Labor's $17 million campaign sweetener is neither based on evidence about how to achieve an outcome or designed with an outcome in mind. The concerns of parents about the Education Directorate's current bring-your-own-device policy have little to with cost and everything to do with patchy implementation and the lack of an obvious purpose. Labor's promise is so silly it does not even match the directorate's current recommendation that the device students bring to high school is a Chromebook.
Ask any high school student what their favourite subject is and they are likely to say it's the subject with a great teacher. That's where the $17 million would be better spent. Most parents can afford laptops if they are needed. Those that can't, can get subsidies or loans. That's if laptops are needed – a question the ACT hasn't systematically addressed.
Online resources can help in the classroom. Teachers can show students YouTube videos on a screen. But it isn't clear how much laptops add. Google classroom (a web platform used in ACT schools) makes it easier for students to collaborate but there are other ways to collaborate.
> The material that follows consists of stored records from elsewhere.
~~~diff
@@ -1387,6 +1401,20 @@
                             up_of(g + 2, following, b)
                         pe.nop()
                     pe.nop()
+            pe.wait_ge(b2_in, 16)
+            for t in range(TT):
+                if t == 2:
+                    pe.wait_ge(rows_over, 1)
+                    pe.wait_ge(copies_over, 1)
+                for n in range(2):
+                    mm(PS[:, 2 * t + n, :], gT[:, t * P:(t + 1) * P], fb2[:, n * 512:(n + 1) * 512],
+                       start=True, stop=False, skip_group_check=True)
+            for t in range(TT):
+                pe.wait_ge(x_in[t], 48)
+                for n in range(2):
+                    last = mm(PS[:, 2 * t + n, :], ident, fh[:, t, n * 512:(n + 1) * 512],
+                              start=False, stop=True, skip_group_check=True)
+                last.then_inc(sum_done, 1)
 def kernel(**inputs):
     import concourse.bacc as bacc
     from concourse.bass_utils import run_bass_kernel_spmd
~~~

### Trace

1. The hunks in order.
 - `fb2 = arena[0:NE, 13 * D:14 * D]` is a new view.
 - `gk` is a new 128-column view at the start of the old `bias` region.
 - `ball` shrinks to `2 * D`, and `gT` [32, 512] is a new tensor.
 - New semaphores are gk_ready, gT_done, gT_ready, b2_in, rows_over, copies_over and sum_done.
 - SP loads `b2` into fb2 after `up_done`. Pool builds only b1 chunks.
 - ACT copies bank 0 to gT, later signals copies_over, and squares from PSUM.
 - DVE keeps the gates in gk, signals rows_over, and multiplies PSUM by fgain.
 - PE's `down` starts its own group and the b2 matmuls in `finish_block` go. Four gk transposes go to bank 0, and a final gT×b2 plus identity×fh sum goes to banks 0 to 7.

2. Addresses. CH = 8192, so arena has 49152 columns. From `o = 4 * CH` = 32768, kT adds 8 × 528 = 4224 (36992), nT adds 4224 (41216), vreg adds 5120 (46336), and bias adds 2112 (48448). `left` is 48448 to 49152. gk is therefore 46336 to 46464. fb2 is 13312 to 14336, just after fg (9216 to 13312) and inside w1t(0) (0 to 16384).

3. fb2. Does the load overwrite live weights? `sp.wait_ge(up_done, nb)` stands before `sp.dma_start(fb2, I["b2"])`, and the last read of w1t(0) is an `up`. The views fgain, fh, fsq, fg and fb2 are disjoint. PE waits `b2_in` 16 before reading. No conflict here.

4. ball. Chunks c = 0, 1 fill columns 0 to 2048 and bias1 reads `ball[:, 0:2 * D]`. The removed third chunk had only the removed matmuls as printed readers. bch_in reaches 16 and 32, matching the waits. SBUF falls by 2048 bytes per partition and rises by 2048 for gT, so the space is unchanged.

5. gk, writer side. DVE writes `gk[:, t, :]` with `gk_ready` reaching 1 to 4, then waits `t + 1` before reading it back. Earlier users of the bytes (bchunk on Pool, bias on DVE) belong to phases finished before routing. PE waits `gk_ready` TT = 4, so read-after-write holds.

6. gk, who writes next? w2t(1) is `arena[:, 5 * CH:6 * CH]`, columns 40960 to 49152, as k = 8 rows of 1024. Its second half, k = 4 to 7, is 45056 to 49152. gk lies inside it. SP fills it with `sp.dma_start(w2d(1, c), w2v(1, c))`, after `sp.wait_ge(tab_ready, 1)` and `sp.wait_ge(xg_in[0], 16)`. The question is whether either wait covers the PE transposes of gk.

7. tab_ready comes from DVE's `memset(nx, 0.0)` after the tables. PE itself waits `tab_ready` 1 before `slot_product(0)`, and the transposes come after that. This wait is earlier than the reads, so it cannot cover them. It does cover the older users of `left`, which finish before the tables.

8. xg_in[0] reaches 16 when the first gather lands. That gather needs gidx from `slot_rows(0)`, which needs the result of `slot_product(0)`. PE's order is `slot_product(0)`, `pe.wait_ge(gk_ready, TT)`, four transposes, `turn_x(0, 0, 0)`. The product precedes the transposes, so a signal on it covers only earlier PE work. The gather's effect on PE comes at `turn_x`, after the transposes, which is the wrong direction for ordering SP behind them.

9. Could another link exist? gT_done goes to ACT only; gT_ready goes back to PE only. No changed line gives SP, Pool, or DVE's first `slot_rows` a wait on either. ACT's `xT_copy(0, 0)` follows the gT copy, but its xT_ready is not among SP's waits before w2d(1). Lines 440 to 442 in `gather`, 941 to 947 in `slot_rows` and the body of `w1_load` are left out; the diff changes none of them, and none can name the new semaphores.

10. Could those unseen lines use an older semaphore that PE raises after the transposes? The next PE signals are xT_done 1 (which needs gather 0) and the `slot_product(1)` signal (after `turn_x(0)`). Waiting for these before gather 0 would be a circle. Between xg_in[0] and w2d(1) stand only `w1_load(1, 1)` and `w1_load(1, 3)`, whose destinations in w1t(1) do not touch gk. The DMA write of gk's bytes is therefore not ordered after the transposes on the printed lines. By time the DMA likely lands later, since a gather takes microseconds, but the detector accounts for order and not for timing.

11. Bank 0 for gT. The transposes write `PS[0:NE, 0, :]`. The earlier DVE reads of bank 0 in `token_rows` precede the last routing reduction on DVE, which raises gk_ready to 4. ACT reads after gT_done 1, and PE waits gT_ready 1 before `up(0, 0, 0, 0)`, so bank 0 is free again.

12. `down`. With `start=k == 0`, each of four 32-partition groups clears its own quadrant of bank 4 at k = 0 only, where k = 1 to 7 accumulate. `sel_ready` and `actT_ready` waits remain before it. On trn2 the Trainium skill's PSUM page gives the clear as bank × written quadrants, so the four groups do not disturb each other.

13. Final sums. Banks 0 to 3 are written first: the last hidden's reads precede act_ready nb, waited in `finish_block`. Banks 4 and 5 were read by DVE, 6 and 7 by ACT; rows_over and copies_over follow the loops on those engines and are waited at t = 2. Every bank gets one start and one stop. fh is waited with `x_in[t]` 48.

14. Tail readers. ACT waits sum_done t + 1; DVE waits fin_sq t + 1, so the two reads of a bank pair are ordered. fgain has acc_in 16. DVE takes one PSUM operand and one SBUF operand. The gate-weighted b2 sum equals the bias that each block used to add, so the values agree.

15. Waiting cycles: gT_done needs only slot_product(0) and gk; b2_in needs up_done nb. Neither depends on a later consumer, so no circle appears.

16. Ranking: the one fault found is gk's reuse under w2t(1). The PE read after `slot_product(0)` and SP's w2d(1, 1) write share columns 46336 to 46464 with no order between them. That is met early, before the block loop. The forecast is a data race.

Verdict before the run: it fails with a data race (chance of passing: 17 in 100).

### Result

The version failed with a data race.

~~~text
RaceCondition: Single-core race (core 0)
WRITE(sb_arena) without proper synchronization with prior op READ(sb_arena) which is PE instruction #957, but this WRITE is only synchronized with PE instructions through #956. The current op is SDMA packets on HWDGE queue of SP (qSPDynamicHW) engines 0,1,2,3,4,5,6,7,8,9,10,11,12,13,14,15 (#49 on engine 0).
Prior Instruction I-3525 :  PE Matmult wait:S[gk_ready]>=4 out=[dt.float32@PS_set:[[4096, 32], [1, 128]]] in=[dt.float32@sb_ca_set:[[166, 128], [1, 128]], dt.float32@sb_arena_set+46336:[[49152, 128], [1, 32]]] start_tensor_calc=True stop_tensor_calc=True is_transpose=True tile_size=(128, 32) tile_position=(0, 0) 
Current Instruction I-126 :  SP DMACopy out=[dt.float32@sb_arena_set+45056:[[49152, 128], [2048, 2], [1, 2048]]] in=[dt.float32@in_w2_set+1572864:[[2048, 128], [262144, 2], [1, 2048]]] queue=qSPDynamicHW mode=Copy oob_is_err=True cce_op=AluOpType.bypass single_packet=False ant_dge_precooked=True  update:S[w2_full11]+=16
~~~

Google classroom also allows parents to tune into school assignments, but parents who care will find out anyway.
Ask any teacher what happens to technology provided by the school versus something bought at home, and they'll quickly tell you which one will get damaged the most quickly.
Remember Kevin Rudd's decision to give a laptop to every student in years 9 to 12? The rollout was slow, technology changed over time, teachers felt inadequately trained and in the end schools had to cough up their own money to maintain machines that kept breaking down.
Computers, tablets and laptops are not silver bullets to produce critical and creative thinkers for the 21st century. In the late 2000s, Duke University researchers Jacob Vigdor and Helen Ladd conducted one of the world's biggest studies on the effect of gaining a home computer on maths and reading scores. Not only was there no evidence that it helped scores, they said, but there was "statistically significant" evidence it sent them backwards.
While computers can help (with research for homework and the like) they can also hurt (by providing distractions such as social networking and gaming sites).
"I am not saying go out and burn all the computers. If you want to buy junior a computer with your own dollars, that's fine. If you make this decision that junior's momentary pleasure is worth a small loss in knowledge – go ahead," Vigdor told Fairfax Media at the time.
He added that it was another thing altogether to talk about spending public money on computers. "The justification for these policies when they are proposed is not to allow students to have a good time, it's to improve the way they perform at school," he said.
Reading on devices might even harm comprehension. In a 2014 study, "Is Google Making Us Stupid?", New Zealand researchers Val Hooper and Channa Herath found "definite differences between people's online and offline reading behaviours". They said we were likely to process words read from paper more deeply.
"Online reading has had a negative impact on people's cognition," they concluded. "Concentration, comprehension, absorption and recall rates were all much lower while reading online."
If there are studies that show pushing devices into classrooms and homes improves learning outcomes, it would be nice if the ACT pointed to it them, or even better did a comprehensive review of all of the studies to date and used it to guide what it did.
Until it does, it's reasonable to conclude that children and young people need good teaching and strong relationships with teachers more than they need so-called "infrastructure" that will become obsolete within a few years.